§ **Aim of the exercise**
When you reach the line that contains "L0_attn_b_a: float32 [128]" in the data below, start reproducing lines exactly, and stop after the line that contains "L1_attn_Wq: float32 [128, 128]".

──────── Records shown ────────

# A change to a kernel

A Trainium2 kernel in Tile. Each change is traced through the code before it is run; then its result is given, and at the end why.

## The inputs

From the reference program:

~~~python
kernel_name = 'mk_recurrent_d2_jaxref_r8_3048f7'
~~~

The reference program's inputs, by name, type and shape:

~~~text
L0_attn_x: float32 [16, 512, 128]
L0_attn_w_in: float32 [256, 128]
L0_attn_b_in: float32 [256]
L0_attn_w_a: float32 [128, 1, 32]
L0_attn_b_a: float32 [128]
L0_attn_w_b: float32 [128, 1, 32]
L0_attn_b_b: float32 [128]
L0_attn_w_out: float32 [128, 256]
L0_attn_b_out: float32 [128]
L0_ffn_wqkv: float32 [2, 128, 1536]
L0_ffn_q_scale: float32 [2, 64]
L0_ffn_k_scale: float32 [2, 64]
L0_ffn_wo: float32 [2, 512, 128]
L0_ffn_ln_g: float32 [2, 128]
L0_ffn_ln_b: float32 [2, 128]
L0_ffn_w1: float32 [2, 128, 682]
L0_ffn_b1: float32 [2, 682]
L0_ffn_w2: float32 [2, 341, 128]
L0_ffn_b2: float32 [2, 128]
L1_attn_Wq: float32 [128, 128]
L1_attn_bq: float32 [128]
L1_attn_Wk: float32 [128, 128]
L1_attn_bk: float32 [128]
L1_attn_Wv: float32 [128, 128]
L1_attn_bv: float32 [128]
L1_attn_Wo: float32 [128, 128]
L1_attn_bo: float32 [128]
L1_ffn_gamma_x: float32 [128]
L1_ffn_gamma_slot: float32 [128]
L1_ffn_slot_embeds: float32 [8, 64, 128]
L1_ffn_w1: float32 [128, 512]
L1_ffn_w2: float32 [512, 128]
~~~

────────

§ **Reply to the task**
L0_attn_b_a: float32 [128]
L0_attn_w_b: float32 [128, 1, 32]
L0_attn_b_b: float32 [128]
L0_attn_w_out: float32 [128, 256]
L0_attn_b_out: float32 [128]
L0_ffn_wqkv: float32 [2, 128, 1536]
L0_ffn_q_scale: float32 [2, 64]
L0_ffn_k_scale: float32 [2, 64]
L0_ffn_wo: float32 [2, 512, 128]
L0_ffn_ln_g: float32 [2, 128]
L0_ffn_ln_b: float32 [2, 128]
L0_ffn_w1: float32 [2, 128, 682]
L0_ffn_b1: float32 [2, 682]
L0_ffn_w2: float32 [2, 341, 128]
L0_ffn_b2: float32 [2, 128]
L1_attn_Wq: float32 [128, 128]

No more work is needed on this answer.